Exercise directions: Each entry needs to be copied exactly, with nothing left out.

Dataset excerpts:

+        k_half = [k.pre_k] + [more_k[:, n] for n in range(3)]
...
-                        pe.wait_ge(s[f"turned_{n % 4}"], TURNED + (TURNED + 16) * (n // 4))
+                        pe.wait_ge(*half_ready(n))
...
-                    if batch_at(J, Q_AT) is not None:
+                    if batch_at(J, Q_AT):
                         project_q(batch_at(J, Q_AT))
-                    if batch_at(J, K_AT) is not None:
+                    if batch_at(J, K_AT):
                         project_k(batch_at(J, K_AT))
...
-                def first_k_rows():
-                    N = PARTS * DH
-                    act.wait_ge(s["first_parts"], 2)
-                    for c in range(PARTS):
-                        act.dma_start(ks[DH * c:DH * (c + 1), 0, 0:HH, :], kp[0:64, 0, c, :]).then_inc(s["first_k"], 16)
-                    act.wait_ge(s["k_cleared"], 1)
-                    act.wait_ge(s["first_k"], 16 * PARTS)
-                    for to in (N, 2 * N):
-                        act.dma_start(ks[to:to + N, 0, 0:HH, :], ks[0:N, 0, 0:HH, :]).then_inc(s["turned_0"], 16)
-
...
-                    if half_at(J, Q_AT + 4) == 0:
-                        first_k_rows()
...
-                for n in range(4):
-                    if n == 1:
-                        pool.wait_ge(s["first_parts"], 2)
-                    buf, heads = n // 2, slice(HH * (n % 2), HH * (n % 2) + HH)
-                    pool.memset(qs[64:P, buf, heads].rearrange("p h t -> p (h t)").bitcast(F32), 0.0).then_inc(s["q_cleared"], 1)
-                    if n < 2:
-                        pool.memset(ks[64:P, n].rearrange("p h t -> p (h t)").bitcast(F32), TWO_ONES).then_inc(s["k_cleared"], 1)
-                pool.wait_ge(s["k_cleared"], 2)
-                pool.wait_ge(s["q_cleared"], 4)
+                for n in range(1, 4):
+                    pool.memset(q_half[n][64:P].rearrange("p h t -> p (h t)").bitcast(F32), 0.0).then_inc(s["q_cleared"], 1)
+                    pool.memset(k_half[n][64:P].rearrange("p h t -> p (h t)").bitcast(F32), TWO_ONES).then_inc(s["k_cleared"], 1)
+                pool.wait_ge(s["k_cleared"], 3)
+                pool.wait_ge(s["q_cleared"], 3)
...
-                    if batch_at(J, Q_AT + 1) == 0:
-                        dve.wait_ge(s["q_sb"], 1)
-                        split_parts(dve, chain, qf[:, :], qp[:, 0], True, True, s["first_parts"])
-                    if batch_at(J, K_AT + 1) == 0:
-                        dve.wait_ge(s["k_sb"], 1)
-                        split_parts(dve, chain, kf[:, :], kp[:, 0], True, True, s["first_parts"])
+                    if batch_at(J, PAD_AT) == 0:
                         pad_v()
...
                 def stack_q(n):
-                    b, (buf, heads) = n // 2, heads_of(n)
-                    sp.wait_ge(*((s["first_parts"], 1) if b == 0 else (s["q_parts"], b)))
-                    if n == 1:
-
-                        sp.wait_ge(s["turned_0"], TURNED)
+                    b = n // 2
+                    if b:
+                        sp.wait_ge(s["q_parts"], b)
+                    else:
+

Output of the exercise:
+        k_half = [k.pre_k] + [more_k[:, n] for n in range(3)]
...
-                        pe.wait_ge(s[f"turned_{n % 4}"], TURNED + (TURNED + 16) * (n // 4))
+                        pe.wait_ge(*half_ready(n))
...
-                    if batch_at(J, Q_AT) is not None:
+                    if batch_at(J, Q_AT):
                         project_q(batch_at(J, Q_AT))
-                    if batch_at(J, K_AT) is not None:
+                    if batch_at(J, K_AT):
                         project_k(batch_at(J, K_AT))
...
-                def first_k_rows():
-                    N = PARTS * DH
-                    act.wait_ge(s["first_parts"], 2)
-                    for c in range(PARTS):
-                        act.dma_start(ks[DH * c:DH * (c + 1), 0, 0:HH, :], kp[0:64, 0, c, :]).then_inc(s["first_k"], 16)
-                    act.wait_ge(s["k_cleared"], 1)
-                    act.wait_ge(s["first_k"], 16 * PARTS)
-                    for to in (N, 2 * N):
-                        act.dma_start(ks[to:to + N, 0, 0:HH, :], ks[0:N, 0, 0:HH, :]).then_inc(s["turned_0"], 16)
-
...
-                    if half_at(J, Q_AT + 4) == 0:
-                        first_k_rows()
...
-                for n in range(4):
-                    if n == 1:
-                        pool.wait_ge(s["first_parts"], 2)
-                    buf, heads = n // 2, slice(HH * (n % 2), HH * (n % 2) + HH)
-                    pool.memset(qs[64:P, buf, heads].rearrange("p h t -> p (h t)").bitcast(F32), 0.0).then_inc(s["q_cleared"], 1)
-                    if n < 2:
-                        pool.memset(ks[64:P, n].rearrange("p h t -> p (h t)").bitcast(F32), TWO_ONES).then_inc(s["k_cleared"], 1)
-                pool.wait_ge(s["k_cleared"], 2)
-                pool.wait_ge(s["q_cleared"], 4)
+                for n in range(1, 4):
+                    pool.memset(q_half[n][64:P].rearrange("p h t -> p (h t)").bitcast(F32), 0.0).then_inc(s["q_cleared"], 1)
+                    pool.memset(k_half[n][64:P].rearrange("p h t -> p (h t)").bitcast(F32), TWO_ONES).then_inc(s["k_cleared"], 1)
+                pool.wait_ge(s["k_cleared"], 3)
+                pool.wait_ge(s["q_cleared"], 3)
...
-                    if batch_at(J, Q_AT + 1) == 0:
-                        dve.wait_ge(s["q_sb"], 1)
-                        split_parts(dve, chain, qf[:, :], qp[:, 0], True, True, s["first_parts"])
-                    if batch_at(J, K_AT + 1) == 0:
-                        dve.wait_ge(s["k_sb"], 1)
-                        split_parts(dve, chain, kf[:, :], kp[:, 0], True, True, s["first_parts"])
+                    if batch_at(J, PAD_AT) == 0:
                         pad_v()
...
                 def stack_q(n):
-                    b, (buf, heads) = n // 2, heads_of(n)
-                    sp.wait_ge(*((s["first_parts"], 1) if b == 0 else (s["q_parts"], b)))
-                    if n == 1:
-
-                        sp.wait_ge(s["turned_0"], TURNED)
+                    b = n // 2
+                    if b:
+                        sp.wait_ge(s["q_parts"], b)
+                    else:
+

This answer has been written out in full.